Его интересовал Леонов, чья судьба, несомненно, зависела от исхода операции, однако он предпочитал именно так сформулировать вопрос.
— Гауптман Кроне на пути к выздоровлению, — ответил Качаев, выжимая намокшую шапку. — Доктор Леонов извлек у него пулю из-под лопатки, и жизни его ничто не угрожает. У Федора Федоровича золотые руки. Герр Борбе сказал, что воздает должное его мастерству и смелости. Доктор Леонов еще не знает этого, но его, по всей вероятности, назначат главным врачом городской больницы в Славуте и… заместителем оберартца в нашем гросслазарете. Это энергичный человек. Герр Борбе надеется с его помощью справиться с тифом. Немецкие власти требуют ликвидировать эпидемию. Боятся, что она перебросится на армию.
— Я рад, что гауптман Кроне хорошо себя чувствует, — сказал Станислав. — Он кавалер Железного креста. У доктора Леонова была воистину нелегкая задача. Видимо, теперь он не жалеет, что шел на риск. Если он еще тут появится, скажите ему, что конвоир, который сюда его доставлял, поздравляет его с удачной операцией.
Качаев заверил Станислава, что охотно передаст поздравление доктору при первом же удобном случае и, воспользовавшись тем, что дождь слегка унялся, побежал в свой барак. Произошла смена часовых, и Станислав тоже отправился отдыхать. Укладываясь на железной койке, он не мог отделаться от предчувствия, что доктор сыграет какую-то роль в его судьбе.

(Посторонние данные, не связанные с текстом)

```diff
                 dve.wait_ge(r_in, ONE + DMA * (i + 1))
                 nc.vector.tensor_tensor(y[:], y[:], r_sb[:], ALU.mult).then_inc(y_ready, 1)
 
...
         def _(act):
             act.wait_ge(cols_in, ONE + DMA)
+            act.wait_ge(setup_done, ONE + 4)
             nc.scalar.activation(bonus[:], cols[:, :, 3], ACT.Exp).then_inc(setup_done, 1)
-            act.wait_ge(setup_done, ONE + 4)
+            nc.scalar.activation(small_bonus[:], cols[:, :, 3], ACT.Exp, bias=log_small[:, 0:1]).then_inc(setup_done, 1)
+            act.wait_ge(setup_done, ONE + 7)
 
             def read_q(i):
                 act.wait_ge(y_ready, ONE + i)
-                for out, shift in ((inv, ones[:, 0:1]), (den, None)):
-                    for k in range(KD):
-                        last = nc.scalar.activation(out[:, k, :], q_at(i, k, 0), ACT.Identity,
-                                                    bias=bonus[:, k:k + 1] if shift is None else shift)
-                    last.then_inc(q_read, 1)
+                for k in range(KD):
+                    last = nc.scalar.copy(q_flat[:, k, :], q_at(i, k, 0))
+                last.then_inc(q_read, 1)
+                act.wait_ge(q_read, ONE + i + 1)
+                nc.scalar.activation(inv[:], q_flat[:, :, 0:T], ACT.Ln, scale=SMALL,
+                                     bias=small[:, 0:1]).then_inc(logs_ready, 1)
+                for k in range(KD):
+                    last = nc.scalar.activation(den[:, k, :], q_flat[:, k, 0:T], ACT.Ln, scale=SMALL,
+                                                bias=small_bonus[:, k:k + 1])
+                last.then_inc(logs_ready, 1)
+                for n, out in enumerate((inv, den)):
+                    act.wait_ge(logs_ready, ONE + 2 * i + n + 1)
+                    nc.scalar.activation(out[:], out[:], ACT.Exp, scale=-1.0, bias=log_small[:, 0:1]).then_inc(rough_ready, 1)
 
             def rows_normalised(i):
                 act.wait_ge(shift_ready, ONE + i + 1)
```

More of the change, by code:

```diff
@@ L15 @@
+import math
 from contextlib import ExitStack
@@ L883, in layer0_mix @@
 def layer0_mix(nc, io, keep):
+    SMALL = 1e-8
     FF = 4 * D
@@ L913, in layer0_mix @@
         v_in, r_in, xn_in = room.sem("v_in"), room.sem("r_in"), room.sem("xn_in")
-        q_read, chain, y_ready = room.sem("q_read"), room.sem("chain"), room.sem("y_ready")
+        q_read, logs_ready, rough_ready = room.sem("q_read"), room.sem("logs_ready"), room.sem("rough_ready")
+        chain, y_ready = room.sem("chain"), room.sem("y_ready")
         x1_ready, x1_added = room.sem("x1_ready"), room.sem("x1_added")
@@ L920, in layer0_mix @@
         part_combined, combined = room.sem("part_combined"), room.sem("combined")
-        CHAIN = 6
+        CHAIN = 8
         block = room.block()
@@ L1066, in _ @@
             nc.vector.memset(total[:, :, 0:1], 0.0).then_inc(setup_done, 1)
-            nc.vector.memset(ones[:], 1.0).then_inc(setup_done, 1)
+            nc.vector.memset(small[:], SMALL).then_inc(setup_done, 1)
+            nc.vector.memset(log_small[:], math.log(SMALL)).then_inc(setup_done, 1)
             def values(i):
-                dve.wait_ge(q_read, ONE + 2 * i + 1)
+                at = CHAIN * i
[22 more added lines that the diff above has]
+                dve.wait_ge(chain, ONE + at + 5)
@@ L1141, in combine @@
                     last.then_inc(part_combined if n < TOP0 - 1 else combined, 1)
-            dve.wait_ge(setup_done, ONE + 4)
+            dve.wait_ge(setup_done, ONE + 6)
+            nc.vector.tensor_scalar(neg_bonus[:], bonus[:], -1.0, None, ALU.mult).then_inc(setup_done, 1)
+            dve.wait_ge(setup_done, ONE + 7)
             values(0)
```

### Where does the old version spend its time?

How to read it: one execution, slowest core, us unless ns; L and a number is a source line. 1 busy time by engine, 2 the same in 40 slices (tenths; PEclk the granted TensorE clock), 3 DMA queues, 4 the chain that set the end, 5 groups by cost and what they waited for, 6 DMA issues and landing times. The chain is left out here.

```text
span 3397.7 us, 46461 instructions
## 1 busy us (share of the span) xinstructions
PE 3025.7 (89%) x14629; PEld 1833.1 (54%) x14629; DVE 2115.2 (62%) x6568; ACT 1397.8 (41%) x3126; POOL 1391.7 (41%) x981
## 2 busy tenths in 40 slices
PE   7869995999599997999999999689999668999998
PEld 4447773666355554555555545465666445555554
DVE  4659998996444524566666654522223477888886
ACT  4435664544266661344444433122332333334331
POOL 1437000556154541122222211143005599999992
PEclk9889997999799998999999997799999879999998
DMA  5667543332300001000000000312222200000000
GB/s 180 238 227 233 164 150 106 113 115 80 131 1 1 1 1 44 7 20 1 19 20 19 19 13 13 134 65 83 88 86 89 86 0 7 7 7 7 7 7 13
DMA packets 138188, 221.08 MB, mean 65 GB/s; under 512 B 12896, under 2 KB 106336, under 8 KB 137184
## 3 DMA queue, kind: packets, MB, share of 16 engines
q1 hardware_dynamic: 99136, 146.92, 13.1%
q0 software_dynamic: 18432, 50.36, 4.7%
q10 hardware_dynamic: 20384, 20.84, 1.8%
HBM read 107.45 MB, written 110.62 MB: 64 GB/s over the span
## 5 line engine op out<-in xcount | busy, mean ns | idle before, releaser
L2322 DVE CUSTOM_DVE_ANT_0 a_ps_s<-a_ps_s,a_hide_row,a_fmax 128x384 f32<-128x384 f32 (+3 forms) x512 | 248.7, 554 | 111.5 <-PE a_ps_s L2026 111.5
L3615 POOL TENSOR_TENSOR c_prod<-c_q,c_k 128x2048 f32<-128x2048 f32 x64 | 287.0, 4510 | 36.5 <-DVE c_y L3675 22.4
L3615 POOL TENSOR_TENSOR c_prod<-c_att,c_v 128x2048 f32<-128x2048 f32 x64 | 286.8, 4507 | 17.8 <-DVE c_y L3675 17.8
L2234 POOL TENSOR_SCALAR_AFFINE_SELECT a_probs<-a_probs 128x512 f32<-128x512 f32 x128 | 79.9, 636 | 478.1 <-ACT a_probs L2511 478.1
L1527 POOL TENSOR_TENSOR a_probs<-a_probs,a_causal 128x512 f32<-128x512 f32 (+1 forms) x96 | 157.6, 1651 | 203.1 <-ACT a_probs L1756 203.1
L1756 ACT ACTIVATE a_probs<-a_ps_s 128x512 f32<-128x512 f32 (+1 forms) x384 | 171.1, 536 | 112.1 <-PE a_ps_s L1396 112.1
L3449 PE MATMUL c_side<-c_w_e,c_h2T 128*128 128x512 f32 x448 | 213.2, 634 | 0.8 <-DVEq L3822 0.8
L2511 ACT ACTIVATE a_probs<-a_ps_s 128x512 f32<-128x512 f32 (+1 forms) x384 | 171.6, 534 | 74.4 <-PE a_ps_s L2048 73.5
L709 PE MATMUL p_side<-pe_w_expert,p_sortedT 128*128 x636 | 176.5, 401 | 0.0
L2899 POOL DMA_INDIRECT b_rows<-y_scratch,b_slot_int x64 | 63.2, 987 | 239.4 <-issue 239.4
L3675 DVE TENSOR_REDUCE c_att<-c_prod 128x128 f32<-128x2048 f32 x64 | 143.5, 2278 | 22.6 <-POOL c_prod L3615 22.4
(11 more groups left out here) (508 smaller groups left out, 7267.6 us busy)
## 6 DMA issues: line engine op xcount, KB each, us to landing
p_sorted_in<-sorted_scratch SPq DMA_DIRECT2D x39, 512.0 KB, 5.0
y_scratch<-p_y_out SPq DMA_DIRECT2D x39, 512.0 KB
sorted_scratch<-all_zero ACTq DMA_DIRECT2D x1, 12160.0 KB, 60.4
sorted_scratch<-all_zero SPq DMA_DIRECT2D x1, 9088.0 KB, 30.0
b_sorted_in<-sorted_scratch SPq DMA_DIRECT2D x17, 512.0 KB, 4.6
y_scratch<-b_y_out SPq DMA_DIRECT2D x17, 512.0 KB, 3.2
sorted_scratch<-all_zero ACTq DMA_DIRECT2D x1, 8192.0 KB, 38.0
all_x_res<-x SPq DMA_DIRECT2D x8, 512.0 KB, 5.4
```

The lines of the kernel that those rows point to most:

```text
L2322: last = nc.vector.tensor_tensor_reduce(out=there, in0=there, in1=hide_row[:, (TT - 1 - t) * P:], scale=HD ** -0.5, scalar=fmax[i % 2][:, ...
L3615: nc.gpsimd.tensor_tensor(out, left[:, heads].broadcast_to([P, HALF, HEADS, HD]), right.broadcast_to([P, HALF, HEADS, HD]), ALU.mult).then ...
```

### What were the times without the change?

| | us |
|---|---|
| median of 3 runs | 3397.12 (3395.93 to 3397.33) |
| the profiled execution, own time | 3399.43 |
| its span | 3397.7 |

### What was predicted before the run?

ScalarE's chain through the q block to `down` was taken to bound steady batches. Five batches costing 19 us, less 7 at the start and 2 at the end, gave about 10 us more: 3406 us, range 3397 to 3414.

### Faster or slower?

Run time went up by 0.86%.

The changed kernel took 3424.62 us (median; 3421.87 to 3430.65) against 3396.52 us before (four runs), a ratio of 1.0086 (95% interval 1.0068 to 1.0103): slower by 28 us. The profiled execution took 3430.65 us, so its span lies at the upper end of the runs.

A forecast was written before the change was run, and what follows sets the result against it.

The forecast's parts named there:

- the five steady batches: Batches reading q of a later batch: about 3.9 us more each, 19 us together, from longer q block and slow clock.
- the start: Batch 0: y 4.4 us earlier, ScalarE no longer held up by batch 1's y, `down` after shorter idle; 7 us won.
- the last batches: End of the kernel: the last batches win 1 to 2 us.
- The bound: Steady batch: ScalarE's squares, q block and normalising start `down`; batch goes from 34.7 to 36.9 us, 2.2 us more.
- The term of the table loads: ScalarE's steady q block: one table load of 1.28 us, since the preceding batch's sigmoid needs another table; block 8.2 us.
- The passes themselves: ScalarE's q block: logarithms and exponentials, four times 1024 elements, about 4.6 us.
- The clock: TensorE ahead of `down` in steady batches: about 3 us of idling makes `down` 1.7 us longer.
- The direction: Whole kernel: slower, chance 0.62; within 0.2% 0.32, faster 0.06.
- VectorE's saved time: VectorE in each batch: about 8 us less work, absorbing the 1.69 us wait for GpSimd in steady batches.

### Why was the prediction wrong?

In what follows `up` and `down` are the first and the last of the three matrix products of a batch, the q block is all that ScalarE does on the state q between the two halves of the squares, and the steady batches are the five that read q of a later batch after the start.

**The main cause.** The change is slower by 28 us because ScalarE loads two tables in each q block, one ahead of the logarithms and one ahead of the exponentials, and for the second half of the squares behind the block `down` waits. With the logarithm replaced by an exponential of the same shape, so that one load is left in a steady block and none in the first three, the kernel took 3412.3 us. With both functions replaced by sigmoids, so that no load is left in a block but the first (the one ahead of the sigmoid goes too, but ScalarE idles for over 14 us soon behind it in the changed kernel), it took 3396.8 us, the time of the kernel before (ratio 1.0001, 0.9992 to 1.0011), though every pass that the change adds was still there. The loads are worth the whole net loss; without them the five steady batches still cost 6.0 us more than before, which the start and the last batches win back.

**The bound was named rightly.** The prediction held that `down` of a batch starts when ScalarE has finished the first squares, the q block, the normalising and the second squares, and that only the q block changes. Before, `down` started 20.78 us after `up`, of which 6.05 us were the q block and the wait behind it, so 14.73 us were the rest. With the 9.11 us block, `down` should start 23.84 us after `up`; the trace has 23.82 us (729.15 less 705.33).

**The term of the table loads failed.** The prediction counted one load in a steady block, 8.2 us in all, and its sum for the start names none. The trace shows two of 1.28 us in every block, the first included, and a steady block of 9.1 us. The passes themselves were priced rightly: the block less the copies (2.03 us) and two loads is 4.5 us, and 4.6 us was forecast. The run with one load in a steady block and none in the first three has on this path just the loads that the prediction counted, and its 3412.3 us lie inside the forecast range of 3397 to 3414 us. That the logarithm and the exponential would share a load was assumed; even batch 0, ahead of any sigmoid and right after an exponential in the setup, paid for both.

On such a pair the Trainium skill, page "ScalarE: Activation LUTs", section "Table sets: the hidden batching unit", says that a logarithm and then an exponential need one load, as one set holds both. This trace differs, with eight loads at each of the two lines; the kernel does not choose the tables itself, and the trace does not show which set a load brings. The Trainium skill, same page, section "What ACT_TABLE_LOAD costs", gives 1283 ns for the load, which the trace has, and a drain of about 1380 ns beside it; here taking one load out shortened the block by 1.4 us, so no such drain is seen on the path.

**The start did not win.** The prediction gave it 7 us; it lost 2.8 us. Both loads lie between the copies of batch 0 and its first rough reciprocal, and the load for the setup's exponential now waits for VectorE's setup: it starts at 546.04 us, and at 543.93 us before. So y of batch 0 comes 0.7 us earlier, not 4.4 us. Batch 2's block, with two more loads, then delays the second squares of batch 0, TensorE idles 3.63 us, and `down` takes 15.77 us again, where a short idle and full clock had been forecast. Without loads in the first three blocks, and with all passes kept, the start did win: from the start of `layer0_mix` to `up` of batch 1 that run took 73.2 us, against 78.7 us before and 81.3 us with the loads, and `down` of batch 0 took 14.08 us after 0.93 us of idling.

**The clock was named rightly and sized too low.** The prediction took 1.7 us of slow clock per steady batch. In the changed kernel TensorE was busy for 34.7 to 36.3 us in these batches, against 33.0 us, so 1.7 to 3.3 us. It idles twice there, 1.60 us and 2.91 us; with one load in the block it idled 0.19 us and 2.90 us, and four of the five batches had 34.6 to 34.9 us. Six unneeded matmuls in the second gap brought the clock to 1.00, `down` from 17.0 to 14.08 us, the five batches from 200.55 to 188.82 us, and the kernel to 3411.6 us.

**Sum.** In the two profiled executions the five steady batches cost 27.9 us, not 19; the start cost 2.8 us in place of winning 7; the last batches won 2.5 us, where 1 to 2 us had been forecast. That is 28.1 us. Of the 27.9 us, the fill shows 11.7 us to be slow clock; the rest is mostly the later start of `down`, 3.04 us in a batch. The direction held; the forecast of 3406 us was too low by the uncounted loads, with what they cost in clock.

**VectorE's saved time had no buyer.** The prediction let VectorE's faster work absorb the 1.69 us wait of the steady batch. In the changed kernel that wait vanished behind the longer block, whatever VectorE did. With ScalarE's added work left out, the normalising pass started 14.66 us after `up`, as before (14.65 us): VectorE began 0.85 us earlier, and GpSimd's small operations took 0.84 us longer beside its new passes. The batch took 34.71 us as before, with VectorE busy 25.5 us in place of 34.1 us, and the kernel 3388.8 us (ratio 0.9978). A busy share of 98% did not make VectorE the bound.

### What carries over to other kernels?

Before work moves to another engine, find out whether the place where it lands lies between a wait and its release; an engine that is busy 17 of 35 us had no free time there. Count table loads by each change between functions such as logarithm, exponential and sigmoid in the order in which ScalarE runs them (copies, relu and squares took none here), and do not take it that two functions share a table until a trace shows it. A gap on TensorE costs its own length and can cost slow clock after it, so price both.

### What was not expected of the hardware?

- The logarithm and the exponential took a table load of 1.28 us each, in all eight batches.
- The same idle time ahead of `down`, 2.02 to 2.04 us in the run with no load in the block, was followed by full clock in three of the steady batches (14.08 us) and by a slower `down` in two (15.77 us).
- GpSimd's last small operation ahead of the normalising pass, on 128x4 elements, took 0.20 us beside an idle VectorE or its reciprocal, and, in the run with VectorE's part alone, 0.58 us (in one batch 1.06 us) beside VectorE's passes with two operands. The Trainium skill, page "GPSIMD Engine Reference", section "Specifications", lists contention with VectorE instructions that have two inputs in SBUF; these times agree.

Побеги случались во всех командах. Даже наиболее строгие и усердные конвоиры не могли устеречь людей, готовых рисковать головой. Не подлежало также сомнению, что побеги готовятся не в одиночку, а с помощью всей команды. Не помышлявшие о побеге в тот день устраивали невообразимую кутерьму. Держались так, что потерявший голову конвоир не мор разобраться, кто из них вдруг юркнет в ближайшие кусты. Когда начинал сгонять в кучу наиболее дерзких, кто-то внешне нерасторопный неожиданно бросался наутек и исчезал. Конвоиры боялись этих побегов. Кроме необходимости давать объяснения начальству и связанных с этим неприятностей, каждый побег отмечался в послужном списке галочкой, определенная сумма которых была чревата отправкой на фронт. Станислав и это учитывал. Он знавал солдат, которые не могли стрелять в безоружных. Долго они тут не задерживались. Зато образцовые конвоиры окопались в лагере прочно. Твердо убежденные, что меткий выстрел в беглеца надежно гарантирует от отправки на передовую, возвращение откуда было делом весьма проблематичным, они не жалели патронов. Игра, которую он вел, запросто могла завершиться для него в окопах Подмосковья или Крыма. Впрочем, это была не только игра. Он рисковал во имя моральных ценностей, которые чтил с детства, и солидарности с теми, кто противостоял фашистской идеологии смерти и разрушения.